De fato, se desejamos
escapar à crença de que esse mundo assim apresentado é verdadeiro, e não
queremos admitir a permanência de sua percepção enganosa, devemos considerar a
existência de pelo menos três mundos num só. O primeiro seria o mundo tal como
nos fazem vê-lo: a globalização como fábula; o segundo seria o mundo tal como
ele é: a globalização como perversidade; e o terceiro, o mundo como ele pode
ser uma outra globalização.
O mundo tal como nos fazem crer: a globalização como fábula
Este mundo globalizado,
visto como fábula, erige como verdade um certo número de fantasias, cuja
repetição, entretanto, acaba por se tornar uma base aparentemente sólida de sua
interpretação (Maria da Conceição Tavares, Destruição não criadora, 1999).
A máquina ideológica que
sustenta as ações preponderantes da atualidade é feita de peças que se
alimentam mutuamente e põem cm movimento os elementos essenciais à continuidade
do sistema.
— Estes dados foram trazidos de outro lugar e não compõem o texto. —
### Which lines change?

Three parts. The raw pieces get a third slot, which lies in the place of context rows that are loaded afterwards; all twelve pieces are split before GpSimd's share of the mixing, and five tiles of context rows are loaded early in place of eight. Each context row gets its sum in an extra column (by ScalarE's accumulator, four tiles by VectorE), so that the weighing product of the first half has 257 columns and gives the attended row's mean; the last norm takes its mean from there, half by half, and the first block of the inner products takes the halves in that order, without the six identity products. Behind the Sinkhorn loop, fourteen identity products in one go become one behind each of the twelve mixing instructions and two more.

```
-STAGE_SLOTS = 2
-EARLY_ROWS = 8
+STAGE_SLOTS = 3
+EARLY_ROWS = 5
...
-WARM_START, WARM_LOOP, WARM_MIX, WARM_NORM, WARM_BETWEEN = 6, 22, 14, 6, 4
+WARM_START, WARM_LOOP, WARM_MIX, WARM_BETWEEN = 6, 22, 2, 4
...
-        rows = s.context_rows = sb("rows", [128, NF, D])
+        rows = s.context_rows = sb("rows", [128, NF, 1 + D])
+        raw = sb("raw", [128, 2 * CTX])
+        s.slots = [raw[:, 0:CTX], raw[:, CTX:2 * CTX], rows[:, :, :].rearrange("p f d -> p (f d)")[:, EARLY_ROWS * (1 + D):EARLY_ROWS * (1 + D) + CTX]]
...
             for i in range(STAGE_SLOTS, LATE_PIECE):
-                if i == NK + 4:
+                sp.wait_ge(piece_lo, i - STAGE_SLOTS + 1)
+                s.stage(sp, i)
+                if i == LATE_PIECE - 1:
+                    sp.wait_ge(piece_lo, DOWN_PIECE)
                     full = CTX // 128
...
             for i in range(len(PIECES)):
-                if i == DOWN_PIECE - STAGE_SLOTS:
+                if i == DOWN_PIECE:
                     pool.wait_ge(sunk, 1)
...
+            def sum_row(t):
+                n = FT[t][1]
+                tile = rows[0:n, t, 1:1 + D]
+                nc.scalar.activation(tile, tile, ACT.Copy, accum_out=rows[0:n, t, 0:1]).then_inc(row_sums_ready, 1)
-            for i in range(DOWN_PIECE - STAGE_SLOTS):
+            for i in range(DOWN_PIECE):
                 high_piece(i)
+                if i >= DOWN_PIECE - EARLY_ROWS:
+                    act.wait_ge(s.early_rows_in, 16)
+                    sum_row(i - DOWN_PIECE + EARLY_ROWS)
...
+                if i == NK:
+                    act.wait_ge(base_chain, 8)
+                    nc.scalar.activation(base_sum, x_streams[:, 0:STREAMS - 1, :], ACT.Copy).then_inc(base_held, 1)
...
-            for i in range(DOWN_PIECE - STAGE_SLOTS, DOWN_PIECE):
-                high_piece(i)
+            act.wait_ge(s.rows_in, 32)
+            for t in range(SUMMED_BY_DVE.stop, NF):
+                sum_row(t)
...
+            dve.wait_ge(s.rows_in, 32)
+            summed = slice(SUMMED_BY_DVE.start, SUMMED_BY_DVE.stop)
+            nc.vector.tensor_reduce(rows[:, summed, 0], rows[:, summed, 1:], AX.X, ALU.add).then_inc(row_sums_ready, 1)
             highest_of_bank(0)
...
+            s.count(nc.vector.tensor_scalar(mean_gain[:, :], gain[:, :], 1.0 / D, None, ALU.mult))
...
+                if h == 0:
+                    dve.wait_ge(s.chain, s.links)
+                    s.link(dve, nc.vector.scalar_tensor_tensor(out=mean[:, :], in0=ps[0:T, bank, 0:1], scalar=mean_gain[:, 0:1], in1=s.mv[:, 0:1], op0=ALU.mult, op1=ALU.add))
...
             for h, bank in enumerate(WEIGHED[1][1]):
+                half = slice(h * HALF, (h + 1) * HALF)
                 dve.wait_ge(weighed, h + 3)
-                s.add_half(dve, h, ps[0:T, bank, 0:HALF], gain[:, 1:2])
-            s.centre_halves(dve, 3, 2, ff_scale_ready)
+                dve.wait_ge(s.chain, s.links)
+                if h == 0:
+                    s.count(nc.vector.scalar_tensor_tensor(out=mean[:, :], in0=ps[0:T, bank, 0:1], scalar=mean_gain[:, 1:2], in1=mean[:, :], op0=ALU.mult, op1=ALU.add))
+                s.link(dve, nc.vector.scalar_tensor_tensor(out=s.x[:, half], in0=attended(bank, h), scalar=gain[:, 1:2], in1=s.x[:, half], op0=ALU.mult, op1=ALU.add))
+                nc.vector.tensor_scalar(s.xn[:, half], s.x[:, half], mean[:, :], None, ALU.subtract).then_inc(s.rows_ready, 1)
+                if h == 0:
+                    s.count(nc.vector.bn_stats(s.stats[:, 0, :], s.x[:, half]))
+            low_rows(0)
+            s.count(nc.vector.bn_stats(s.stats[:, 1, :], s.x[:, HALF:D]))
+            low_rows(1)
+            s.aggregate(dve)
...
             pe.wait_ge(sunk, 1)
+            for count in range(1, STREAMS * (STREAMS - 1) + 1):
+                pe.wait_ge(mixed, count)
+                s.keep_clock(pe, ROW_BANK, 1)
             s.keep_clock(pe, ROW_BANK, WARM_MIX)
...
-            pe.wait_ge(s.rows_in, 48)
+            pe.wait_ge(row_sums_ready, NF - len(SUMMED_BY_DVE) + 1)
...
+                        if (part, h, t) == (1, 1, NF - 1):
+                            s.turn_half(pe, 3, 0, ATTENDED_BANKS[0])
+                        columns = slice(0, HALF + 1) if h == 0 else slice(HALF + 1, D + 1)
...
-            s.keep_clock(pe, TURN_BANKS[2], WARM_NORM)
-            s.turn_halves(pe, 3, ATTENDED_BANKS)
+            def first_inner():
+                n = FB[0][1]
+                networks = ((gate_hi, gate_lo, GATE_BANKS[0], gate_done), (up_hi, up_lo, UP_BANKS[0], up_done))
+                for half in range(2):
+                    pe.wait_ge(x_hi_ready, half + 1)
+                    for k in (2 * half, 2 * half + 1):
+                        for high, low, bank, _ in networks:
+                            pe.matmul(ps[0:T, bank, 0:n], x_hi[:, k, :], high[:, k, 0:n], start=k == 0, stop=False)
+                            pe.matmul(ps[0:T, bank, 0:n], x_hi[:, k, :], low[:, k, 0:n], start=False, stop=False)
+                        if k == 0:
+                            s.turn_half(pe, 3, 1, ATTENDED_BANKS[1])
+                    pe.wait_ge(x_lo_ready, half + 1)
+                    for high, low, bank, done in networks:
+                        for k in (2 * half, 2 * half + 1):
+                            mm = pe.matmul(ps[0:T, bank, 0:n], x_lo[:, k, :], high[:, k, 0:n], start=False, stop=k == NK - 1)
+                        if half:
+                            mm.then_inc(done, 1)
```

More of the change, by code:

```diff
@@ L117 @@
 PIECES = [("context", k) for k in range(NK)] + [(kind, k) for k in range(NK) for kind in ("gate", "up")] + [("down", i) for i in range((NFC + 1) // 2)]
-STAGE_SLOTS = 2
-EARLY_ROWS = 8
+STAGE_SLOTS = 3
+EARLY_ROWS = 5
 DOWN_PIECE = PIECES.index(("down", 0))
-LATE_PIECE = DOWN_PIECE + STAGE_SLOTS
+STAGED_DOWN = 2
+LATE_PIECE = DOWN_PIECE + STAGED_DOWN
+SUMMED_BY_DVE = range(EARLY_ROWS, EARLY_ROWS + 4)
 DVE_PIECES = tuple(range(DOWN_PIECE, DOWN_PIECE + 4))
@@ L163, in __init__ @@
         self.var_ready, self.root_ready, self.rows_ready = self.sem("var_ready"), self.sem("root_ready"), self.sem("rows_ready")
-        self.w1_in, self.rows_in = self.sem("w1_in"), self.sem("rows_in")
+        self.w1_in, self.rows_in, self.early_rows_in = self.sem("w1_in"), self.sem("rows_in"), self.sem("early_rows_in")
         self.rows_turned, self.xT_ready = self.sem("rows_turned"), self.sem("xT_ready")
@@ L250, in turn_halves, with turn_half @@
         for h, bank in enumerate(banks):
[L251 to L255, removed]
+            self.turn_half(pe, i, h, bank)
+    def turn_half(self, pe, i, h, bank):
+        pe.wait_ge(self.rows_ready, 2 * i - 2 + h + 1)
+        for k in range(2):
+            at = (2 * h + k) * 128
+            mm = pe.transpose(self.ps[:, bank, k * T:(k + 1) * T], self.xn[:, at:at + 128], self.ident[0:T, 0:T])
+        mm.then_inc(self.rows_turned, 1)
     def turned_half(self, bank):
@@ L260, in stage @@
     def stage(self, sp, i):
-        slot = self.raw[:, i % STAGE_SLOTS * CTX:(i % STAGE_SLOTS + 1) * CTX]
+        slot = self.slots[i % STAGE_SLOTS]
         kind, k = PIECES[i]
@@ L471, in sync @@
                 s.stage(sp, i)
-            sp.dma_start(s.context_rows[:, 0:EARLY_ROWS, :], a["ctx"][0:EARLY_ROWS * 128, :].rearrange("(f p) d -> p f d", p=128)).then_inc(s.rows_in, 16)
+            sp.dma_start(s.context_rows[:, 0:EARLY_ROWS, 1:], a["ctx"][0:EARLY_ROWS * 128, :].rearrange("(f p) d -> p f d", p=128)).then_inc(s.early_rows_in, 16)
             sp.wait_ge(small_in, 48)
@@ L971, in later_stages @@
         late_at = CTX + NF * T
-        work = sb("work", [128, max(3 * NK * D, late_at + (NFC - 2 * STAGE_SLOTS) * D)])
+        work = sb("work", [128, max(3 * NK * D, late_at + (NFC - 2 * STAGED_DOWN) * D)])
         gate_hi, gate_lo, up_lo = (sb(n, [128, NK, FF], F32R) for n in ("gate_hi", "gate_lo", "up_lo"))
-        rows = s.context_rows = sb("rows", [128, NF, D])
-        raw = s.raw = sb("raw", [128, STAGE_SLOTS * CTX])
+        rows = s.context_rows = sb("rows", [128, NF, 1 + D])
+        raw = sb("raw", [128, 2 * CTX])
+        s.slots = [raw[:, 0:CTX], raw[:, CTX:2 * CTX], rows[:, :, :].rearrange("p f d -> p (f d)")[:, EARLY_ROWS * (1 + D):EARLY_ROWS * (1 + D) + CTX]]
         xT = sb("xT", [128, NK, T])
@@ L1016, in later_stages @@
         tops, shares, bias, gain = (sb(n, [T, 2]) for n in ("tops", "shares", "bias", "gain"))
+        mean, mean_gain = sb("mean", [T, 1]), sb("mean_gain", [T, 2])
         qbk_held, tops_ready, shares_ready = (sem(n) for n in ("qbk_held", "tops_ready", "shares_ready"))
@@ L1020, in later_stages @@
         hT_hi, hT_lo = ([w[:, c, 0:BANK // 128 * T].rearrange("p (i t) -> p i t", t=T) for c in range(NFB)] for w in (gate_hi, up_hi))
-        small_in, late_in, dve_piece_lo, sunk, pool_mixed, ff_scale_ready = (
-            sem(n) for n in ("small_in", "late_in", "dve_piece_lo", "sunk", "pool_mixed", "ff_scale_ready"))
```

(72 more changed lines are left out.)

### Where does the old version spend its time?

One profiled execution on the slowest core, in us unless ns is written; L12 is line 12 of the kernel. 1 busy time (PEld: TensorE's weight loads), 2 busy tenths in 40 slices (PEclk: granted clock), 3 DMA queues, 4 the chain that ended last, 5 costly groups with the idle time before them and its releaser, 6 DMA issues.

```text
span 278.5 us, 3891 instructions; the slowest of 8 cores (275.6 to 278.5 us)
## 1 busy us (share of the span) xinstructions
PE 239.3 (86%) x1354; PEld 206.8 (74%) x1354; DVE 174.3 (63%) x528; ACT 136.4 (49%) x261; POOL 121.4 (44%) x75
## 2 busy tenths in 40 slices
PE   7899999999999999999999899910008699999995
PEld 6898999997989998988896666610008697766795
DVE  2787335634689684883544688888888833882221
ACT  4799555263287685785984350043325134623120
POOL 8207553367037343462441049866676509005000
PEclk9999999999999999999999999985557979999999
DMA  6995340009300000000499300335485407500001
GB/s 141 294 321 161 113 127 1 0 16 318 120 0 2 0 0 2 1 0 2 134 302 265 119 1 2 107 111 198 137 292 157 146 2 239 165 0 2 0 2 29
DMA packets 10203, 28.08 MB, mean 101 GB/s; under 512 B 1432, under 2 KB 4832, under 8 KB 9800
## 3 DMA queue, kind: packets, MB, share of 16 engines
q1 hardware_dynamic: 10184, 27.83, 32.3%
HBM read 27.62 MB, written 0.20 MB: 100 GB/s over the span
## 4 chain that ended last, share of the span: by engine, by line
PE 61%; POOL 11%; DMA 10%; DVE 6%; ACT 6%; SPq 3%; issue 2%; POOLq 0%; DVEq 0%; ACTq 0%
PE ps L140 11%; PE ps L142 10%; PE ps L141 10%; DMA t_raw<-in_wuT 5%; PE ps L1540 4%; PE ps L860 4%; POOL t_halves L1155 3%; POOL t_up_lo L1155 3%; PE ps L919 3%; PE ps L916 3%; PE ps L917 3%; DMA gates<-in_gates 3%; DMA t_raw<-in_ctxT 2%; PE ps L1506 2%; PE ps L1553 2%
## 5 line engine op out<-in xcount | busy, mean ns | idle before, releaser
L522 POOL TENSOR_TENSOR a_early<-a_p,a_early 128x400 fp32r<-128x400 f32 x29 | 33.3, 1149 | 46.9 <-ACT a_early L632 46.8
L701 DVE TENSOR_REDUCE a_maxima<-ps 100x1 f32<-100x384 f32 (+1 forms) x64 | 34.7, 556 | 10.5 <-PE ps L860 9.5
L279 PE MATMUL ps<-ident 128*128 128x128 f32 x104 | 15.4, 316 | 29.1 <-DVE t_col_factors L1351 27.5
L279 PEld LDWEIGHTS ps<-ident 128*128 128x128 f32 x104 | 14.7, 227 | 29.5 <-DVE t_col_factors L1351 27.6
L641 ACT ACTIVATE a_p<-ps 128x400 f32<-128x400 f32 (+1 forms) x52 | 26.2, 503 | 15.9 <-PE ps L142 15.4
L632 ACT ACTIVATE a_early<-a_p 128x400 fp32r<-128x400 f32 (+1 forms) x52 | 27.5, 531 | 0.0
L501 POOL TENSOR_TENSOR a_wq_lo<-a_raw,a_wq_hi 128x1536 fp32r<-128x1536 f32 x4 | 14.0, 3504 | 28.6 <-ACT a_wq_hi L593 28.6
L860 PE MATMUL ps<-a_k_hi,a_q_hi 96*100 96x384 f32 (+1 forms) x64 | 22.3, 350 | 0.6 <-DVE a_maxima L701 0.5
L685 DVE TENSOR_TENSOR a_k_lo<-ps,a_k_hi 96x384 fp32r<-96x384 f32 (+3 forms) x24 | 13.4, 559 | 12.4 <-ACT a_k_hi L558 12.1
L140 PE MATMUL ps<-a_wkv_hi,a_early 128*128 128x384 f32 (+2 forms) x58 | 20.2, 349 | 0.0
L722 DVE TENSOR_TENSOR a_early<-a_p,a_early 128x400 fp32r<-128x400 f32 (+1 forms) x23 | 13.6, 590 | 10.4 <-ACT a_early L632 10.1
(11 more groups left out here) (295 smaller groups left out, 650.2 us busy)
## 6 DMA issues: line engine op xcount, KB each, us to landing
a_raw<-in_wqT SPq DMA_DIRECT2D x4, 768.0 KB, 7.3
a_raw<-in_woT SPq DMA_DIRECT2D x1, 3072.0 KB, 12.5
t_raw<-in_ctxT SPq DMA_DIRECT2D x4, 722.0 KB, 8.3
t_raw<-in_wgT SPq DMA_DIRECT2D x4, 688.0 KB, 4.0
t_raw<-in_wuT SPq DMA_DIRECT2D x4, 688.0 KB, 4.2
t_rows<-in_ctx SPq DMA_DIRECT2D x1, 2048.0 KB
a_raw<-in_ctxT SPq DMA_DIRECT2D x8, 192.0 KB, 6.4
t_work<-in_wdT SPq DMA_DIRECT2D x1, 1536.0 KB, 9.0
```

Damos aqui alguns exemplos. Fala-se, por exemplo, em aldeia global
para fazer crer que a difusão instantânea de notícias realmente informa as
pessoas. A partir desse mito e do encurtamento das distâncias — para aqueles
que realmente podem viajar — também se difunde a noção de tempo e espaço
contraídos. É como se o mundo se houvesse tornado, para todos, ao alcance da
mão. Um mercado avassalador dito global é apresentado como capaz de
homogeneizar o planeta quando, na verdade, as diferenças locais são
aprofundadas. Há uma busca de uniformidade, ao serviço dos atores hegemónicos,
mas o mundo se toma menos unido, tornando mais distante o sonho de uma
cidadania verdadeiramente universal. Enquanto isso, o culto ao consumo é
estimulado.
Fala-se, igualmente, com
insistência, na morte do Estado, mas o que estamos vendo é seu fortalecimento
para atender aos reclamos da finança e de outros grandes interesses
internacionais, em detrimento dos cuidados com as populações cuja vida se torna
mais difícil.
Esses poucos exemplos,
recolhidos numa lista interminável, permitem indagar se, no lugar do fim da
ideologia proclamado pelos que sustentam a bondade dos presentes processos de
globalização, não estaríamos, de fato, diante da presença de uma ideologização
maciça, segundo a qual a realização do mundo atual exige como condição
essencial o exercício de fabulações.
O mundo como é: a globalização como perversidade
De fato, para a grande
maior parte da humanidade a globalização está se impondo como uma fábrica de
perversidades. O desemprego crescente torna-se crónico. A pobreza aumenta e as
classes médias perdem em qualidade de vida. O salário médio tende a baixar. A
fome e o desabrigo se generalizam em todos os continentes. Novas enfermidades
como a SIDA se instalam e velhas doenças, supostamente extirpadas, fazem seu
retorno triunfal. A mortalidade infantil permanece, a despeito dos progressos
médicos e da informação. A educação de qualidade é cada vez mais inacessível.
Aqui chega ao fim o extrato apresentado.